# Supplied data
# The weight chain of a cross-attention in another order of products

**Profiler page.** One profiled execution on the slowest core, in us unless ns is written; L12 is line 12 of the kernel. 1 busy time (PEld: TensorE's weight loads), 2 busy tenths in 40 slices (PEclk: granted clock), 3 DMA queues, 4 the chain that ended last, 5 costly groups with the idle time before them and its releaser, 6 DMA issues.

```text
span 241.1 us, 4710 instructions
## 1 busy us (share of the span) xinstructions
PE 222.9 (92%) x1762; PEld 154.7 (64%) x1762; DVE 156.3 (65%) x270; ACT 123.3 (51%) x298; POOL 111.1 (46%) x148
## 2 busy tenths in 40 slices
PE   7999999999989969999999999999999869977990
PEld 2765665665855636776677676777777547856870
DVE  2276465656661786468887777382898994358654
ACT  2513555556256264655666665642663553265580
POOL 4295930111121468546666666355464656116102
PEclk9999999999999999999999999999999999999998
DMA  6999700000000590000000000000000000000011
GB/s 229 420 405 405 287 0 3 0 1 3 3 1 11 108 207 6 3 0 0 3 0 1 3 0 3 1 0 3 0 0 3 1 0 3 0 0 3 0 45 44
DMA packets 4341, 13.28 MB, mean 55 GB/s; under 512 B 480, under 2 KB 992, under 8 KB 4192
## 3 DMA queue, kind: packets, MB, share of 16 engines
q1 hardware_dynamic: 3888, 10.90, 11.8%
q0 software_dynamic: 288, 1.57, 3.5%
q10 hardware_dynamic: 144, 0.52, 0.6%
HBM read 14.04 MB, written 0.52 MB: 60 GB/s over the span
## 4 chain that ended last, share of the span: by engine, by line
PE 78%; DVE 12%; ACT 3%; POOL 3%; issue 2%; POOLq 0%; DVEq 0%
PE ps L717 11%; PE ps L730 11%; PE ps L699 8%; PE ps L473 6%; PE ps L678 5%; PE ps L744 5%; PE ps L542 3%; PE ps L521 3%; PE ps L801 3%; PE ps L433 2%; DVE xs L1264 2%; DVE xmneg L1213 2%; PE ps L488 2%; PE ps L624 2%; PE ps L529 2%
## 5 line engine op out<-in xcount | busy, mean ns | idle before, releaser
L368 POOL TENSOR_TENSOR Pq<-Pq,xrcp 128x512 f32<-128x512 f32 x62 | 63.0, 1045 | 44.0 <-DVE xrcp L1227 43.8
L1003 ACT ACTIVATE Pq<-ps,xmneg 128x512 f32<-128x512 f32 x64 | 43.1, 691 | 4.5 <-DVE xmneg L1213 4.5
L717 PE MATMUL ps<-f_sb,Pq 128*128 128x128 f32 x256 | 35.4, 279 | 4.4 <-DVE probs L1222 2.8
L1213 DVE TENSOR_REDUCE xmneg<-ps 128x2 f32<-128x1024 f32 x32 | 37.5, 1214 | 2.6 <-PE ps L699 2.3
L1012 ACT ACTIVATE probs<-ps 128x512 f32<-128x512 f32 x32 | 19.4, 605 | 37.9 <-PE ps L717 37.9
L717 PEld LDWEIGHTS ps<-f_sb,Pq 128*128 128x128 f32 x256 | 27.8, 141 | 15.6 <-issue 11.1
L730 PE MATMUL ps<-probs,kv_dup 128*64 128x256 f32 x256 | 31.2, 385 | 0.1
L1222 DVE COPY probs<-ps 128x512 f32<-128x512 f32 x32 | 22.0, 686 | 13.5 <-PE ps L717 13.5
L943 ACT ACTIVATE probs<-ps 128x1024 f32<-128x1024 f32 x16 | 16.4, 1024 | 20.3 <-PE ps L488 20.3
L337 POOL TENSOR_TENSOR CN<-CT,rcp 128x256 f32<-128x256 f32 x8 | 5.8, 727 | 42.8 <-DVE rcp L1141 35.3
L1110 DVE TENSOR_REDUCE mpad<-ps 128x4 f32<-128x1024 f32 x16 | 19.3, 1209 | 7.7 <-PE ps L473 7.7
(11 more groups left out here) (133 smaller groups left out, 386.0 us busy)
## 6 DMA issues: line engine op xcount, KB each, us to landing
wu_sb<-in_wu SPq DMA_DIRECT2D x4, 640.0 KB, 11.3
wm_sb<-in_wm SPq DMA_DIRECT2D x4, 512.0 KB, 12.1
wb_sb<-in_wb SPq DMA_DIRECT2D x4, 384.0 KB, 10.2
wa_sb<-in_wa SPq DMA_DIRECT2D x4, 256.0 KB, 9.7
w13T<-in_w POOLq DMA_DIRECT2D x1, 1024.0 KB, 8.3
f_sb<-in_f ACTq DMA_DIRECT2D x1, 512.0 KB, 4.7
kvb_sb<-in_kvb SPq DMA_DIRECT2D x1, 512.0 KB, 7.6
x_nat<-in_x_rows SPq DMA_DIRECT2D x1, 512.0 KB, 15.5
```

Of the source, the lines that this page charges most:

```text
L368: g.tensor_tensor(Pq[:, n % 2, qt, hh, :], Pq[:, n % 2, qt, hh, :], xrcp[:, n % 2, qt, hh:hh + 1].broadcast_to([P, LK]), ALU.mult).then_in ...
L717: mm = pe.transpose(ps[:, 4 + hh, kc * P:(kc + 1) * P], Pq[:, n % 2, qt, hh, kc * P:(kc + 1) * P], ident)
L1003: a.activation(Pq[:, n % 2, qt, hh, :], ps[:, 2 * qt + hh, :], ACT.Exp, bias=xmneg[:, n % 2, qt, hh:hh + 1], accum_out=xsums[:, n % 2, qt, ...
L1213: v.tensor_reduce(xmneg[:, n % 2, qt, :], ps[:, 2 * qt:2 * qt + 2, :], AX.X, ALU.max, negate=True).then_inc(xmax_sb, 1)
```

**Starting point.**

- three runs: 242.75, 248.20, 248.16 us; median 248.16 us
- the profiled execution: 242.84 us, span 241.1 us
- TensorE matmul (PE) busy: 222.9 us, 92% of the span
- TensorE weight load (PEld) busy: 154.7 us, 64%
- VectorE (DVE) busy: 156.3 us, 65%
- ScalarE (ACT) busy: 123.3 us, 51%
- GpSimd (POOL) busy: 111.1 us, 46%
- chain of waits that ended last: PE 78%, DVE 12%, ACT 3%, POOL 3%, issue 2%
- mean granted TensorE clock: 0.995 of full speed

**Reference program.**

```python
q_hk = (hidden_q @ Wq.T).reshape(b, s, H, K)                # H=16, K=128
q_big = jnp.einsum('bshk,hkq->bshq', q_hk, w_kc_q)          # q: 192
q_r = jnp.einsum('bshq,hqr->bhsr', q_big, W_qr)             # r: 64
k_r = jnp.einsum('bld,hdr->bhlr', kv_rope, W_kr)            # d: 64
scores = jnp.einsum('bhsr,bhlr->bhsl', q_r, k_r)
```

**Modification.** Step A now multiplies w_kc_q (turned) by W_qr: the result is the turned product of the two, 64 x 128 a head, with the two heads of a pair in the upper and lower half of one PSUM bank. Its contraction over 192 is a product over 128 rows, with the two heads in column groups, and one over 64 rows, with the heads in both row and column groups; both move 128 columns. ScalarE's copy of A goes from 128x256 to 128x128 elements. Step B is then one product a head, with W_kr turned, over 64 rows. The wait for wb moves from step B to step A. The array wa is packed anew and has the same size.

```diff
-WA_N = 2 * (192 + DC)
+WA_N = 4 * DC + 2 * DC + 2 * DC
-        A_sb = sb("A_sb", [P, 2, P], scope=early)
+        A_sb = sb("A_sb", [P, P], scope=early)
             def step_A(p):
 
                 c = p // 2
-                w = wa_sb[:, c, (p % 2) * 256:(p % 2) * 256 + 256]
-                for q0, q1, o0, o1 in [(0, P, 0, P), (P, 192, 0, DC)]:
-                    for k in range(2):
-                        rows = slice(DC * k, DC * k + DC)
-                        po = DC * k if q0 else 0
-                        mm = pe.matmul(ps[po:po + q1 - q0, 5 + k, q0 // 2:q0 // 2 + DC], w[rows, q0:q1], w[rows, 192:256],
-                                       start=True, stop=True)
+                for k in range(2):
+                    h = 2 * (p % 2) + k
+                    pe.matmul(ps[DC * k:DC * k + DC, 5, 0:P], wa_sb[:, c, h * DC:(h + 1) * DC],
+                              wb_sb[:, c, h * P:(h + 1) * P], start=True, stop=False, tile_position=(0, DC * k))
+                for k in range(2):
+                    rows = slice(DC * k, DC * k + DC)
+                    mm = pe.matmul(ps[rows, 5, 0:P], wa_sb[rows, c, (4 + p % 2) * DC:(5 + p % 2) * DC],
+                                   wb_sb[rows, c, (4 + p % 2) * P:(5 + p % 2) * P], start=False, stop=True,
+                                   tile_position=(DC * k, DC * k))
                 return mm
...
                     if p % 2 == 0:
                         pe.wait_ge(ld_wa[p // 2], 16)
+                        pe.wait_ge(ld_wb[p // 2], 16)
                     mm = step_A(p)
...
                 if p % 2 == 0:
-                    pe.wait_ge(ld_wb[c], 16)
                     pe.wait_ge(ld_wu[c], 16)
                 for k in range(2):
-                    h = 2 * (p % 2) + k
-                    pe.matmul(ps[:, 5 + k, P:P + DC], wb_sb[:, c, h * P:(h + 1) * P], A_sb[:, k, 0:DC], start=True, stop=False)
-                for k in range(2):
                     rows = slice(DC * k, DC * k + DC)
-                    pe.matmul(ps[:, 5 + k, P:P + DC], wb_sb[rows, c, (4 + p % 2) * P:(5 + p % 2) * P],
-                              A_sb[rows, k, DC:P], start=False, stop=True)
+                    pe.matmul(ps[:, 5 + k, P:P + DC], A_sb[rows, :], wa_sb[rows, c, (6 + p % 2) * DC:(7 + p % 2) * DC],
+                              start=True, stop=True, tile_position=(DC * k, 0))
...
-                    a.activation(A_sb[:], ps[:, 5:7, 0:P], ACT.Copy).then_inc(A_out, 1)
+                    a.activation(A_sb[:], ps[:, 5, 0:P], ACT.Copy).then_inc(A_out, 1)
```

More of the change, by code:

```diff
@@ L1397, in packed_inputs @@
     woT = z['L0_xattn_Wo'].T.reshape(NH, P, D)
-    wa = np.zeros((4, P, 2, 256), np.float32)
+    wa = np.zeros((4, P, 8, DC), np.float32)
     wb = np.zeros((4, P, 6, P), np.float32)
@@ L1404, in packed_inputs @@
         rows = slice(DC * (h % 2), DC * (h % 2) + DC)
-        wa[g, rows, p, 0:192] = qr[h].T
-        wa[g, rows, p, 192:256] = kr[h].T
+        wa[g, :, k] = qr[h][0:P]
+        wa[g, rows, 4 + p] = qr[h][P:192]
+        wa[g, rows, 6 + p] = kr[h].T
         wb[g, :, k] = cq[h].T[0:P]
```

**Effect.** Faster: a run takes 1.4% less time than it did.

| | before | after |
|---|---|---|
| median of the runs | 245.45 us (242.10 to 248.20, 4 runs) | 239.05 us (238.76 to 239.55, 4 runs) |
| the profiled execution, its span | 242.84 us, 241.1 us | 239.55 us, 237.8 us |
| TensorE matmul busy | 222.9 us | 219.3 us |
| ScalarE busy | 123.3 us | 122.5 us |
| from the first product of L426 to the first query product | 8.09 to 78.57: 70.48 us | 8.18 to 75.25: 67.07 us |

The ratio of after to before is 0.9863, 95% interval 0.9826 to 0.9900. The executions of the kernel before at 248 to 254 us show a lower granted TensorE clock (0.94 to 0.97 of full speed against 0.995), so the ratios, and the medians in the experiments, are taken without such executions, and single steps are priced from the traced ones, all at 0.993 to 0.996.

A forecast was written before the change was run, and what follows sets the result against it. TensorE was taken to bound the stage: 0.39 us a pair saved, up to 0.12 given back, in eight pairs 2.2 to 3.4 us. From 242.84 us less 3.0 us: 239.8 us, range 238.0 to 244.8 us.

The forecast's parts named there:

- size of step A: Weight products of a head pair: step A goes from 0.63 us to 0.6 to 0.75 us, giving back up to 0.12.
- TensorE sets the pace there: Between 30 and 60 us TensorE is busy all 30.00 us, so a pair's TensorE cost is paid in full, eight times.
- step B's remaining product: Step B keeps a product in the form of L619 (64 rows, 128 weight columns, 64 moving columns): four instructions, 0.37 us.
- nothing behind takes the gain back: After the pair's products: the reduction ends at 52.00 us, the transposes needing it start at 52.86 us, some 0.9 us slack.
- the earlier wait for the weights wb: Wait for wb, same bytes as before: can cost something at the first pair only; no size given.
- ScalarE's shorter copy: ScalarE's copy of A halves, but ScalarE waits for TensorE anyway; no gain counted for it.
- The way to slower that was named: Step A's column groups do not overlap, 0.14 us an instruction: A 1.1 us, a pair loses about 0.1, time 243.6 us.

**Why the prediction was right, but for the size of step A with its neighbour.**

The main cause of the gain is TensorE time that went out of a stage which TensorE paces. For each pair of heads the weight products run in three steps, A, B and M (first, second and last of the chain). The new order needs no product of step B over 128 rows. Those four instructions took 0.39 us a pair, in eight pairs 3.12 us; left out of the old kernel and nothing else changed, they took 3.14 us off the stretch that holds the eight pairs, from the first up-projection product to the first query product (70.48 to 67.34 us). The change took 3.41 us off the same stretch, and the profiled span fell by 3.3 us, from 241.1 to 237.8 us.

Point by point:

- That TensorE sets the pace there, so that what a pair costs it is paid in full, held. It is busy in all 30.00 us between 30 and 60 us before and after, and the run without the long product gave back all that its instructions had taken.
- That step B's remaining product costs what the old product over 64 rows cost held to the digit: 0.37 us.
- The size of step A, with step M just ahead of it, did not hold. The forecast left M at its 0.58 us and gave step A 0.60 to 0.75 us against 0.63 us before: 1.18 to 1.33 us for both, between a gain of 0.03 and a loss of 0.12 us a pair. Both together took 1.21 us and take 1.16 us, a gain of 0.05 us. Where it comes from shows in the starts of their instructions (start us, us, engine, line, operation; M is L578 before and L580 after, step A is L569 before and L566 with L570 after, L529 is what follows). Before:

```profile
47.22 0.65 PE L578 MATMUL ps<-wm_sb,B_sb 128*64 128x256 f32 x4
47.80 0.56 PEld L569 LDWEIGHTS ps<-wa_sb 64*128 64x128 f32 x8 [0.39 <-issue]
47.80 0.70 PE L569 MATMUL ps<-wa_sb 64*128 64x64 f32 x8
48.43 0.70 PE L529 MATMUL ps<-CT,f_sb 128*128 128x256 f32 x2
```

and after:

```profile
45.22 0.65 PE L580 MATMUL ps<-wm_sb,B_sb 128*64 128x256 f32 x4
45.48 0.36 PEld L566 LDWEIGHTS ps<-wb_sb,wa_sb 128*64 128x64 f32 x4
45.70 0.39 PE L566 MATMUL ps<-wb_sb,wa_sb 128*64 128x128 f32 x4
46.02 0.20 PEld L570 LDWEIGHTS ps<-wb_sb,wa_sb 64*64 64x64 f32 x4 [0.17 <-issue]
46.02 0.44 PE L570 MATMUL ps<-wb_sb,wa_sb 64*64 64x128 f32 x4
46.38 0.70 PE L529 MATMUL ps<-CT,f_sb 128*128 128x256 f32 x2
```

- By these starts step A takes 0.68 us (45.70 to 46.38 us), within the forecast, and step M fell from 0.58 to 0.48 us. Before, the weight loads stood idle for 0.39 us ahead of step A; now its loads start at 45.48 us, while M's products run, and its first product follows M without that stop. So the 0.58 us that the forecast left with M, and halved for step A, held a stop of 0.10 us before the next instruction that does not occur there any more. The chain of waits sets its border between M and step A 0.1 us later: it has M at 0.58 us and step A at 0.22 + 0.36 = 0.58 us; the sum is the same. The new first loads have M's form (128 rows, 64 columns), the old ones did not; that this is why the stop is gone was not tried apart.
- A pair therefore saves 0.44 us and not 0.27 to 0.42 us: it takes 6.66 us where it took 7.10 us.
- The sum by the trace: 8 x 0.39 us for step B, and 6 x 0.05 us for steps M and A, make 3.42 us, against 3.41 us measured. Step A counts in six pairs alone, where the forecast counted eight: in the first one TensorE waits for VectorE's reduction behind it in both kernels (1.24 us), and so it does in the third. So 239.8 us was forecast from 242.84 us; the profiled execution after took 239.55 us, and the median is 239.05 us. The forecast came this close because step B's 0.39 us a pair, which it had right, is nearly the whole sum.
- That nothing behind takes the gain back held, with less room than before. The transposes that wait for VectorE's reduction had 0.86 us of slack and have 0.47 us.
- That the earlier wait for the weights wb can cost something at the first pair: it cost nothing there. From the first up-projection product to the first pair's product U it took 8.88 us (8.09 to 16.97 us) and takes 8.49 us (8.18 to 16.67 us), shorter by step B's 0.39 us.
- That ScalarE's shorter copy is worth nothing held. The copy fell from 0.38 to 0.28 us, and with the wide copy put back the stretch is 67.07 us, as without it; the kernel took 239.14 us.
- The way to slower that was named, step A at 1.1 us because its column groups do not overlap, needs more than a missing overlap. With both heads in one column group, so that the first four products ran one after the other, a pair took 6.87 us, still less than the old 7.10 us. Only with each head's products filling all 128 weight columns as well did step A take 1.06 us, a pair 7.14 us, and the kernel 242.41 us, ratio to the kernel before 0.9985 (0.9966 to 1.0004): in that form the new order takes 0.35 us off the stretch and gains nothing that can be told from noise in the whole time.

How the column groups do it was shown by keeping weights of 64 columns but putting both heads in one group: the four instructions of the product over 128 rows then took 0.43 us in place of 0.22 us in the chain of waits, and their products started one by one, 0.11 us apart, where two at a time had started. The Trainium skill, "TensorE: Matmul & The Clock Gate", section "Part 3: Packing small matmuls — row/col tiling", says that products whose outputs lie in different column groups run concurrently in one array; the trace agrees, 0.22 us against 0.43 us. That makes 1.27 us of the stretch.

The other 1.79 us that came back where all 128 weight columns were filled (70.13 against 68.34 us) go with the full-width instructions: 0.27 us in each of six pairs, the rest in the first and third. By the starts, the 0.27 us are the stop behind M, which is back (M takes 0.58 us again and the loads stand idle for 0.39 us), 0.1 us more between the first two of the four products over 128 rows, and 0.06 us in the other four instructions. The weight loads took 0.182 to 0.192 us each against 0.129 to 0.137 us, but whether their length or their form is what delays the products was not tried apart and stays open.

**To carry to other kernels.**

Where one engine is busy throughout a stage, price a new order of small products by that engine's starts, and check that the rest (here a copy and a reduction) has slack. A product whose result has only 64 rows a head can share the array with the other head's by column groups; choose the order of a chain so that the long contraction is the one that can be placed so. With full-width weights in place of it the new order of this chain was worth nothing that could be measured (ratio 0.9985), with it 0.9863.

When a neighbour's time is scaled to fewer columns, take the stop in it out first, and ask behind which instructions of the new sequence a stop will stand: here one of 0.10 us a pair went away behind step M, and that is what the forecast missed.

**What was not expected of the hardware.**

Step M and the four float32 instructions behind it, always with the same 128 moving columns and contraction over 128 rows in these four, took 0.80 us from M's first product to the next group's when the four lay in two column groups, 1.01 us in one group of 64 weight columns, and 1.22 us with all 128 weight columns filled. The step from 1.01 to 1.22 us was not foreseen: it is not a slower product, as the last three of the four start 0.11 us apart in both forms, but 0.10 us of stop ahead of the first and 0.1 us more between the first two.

# What this task involves
Please make an exact copy of the lines above from the line with "- By these starts" through the line with "- A pair therefore", both ends included.

# Result
- By these starts step A takes 0.68 us (45.70 to 46.38 us), within the forecast, and step M fell from 0.58 to 0.48 us. Before, the weight loads stood idle for 0.39 us ahead of step A; now its loads start at 45.48 us, while M's products run, and its first product follows M without that stop. So the 0.58 us that the forecast left with M, and halved for step A, held a stop of 0.10 us before the next instruction that does not occur there any more. The chain of waits sets its border between M and step A 0.1 us later: it has M at 0.58 us and step A at 0.22 + 0.36 = 0.58 us; the sum is the same. The new first loads have M's form (128 rows, 64 columns), the old ones did not; that this is why the stop is gone was not tried apart.
- A pair therefore saves 0.44 us and not 0.27 to 0.42 us: it takes 6.66 us where it took 7.10 us.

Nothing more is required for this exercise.